Dausch räumte auch mit den Vorurteilen auf, der Verein habe Katzen mit Diabetes vermittelt und die Quarantäne könne nur unzureichend belüftet werden. Als dieser Themenkomplex abgearbeitet war, kam Dauschs Frau Burglinde an die Reihe. Ihren Finanzbericht begann sie mit dem Vorwurf, sich einer Verleumdungskampagne ausgesetzt zu sehen. Angeblich fehlten in der Abrechnung für den Neubau 80 000 Euro. Die Schatzmeisterin wehrte sich mit fester Stimme: "Ich bin nicht feige. Ich sage hier ganz deutlich: Unsere Kasse stimmt." Wer auch immer diese "ungeheuerliche Beschuldigung" in die Welt gesetzt habe, solle sich auf der Stelle öffentlich entschuldigen. Das tat Joachim Siegert. Der später am Abend für den Vorsitz kandidierende Ingenieur erklärte den Mitgliedern, wie er auf den Verdacht gekommen war: "Ich habe letztes Jahr bei der Hauptversammlung gefragt, was an der Quarantäne-Station so teuer ist."

Eine Antwort habe er nicht bekommen, weshalb er mit Beiratsmitglied und CSU-Stadtrat Helmut Weigl die einzelnen Gewerke "noch mal durchgegangen" sei. Zu Hause habe Siegert nachgerechnet und sei zum Ergebnis gekommen, "dass 80 000 Euro fehlen". Eine Aufklärung habe es nie gegeben: "Das laste ich Herrn Weigl an." Was dieser wiederum nicht auf sich sitzen ließ: "Ich dachte, dass das in der Zwischenzeit geklärt ist." Zudem habe er Siegert gebeten, sich mit Geschäftsführer Karlheinz Brandelik zu unterhalten, da die Gewerbebau bei der Station die Bauplanung innehatte. Siegert ruderte daraufhin zurück und entschuldigte sich: "Ich habe nie geglaubt, dass das Geld verschwunden ist." Es sei ihm nur komisch vorgekommen.

Mit 111:98 Stimmen - Sabine Falk setzt sich gegen Joachim Siegert durch

Bei der Hauptversammlung des Tierschutzvereins wurden die Wahlen fast zur Farce. Sie starteten mit Verzögerung, weil es unerwartete Komplikationen bei der Entlastung des bisherigen Vorstands gab. Das Ergebnis: 117:100. Das Problem: Bernhard Mitko, der die Wahl leitete, waren lediglich 210 Stimmberechtigte gemeldet worden. Versuch zwei folgte. Diesmal waren 113 Anwesende für und 101 gegen die Entlastung. Die Ursache wurde erst später geklärt: Die Anwesenheitsliste war falsch ausgezählt worden. Tatsächlich waren 217 Mitglieder im ACC, der Vorstand somit entlastet.

Bei den Neuwahlen waren alle Posten zu vergeben. Angetreten waren zwei Listen.
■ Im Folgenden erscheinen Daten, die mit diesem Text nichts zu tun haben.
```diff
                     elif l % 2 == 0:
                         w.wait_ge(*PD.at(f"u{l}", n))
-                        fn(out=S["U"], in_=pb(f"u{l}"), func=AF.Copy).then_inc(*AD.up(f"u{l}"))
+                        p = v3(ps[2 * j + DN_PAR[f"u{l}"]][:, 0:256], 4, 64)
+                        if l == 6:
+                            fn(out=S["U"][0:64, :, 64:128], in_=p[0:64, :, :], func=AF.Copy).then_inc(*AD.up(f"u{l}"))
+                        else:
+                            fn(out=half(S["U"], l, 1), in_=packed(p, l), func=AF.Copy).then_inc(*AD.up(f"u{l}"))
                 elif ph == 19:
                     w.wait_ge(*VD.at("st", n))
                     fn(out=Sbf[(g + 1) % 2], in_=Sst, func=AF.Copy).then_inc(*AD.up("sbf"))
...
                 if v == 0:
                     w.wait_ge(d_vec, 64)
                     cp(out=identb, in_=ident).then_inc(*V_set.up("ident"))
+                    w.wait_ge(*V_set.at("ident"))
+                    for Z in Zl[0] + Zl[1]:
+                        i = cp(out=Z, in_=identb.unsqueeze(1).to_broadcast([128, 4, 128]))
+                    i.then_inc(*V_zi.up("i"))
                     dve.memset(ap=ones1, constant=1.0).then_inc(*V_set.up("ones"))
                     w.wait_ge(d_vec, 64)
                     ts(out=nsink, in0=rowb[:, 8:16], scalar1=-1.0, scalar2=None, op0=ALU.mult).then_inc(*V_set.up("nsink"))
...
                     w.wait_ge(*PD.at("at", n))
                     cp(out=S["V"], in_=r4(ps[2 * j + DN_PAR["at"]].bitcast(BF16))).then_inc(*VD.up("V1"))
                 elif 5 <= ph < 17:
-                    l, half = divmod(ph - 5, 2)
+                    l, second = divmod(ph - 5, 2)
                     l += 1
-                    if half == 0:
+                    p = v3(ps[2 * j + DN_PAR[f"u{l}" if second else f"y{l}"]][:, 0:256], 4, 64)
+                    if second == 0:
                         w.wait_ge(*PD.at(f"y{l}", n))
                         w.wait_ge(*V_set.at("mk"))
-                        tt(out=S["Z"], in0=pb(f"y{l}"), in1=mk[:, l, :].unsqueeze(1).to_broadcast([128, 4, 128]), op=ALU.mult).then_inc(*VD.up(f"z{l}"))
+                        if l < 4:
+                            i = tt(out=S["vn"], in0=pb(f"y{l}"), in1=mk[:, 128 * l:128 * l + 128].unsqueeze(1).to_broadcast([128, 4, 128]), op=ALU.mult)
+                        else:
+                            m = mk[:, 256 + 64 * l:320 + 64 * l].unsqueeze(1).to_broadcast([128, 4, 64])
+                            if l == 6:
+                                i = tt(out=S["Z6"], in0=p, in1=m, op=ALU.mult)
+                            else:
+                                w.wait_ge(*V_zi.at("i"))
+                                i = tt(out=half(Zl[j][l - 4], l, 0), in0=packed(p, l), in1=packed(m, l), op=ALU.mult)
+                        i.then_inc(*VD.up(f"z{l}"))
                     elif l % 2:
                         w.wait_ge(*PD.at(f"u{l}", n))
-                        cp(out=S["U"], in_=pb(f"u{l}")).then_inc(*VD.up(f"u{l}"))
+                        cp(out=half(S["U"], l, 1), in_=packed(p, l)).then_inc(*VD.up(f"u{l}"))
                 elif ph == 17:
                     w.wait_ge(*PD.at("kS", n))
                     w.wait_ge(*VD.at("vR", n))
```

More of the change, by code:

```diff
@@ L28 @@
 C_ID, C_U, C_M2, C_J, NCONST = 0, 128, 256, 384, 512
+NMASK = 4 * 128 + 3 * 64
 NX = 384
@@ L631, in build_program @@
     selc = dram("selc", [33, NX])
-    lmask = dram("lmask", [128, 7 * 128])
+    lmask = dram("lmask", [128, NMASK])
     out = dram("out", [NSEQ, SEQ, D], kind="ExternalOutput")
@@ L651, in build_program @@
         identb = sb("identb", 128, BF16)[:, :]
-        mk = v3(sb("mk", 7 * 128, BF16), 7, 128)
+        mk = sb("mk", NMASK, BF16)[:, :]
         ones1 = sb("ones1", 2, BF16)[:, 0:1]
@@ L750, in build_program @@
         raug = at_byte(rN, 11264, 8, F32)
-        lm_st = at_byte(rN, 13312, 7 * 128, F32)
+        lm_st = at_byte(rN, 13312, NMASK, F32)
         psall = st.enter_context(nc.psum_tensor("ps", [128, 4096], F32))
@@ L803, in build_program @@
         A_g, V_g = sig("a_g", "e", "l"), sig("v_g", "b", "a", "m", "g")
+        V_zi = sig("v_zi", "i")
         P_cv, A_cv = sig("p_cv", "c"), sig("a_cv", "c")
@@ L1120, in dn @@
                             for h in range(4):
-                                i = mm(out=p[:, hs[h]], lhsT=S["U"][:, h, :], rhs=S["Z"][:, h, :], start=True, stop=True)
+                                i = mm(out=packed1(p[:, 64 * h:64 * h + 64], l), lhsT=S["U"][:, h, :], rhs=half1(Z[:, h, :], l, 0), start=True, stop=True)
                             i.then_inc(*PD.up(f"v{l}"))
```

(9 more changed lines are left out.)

Eine wurde von Joachim Siegert angeführt, der im Verein bis dato noch nicht in Erscheinung getreten war. Seine Kontrahentin, die bisherige Schriftführerin Sabine Falk, sagte: "Wir wollen zusammenarbeiten. Ich stehe hier für die Tiere." Siegert antwortete auf die Frage, ob ein Mix aus beiden Listen denkbar sei: "Wir werden uns nicht in einem Vorstand engagieren, in dem Vertreter aus der anderen Gruppe sind. Wir haben mehr Kompetenz." Die Mitglieder entschieden sich mit 111:98 Stimmen für Sabine Falk. Alle Mitstreiter von Siegert verzichteten danach auf eine Kandidatur und verließen teilweise den Saal.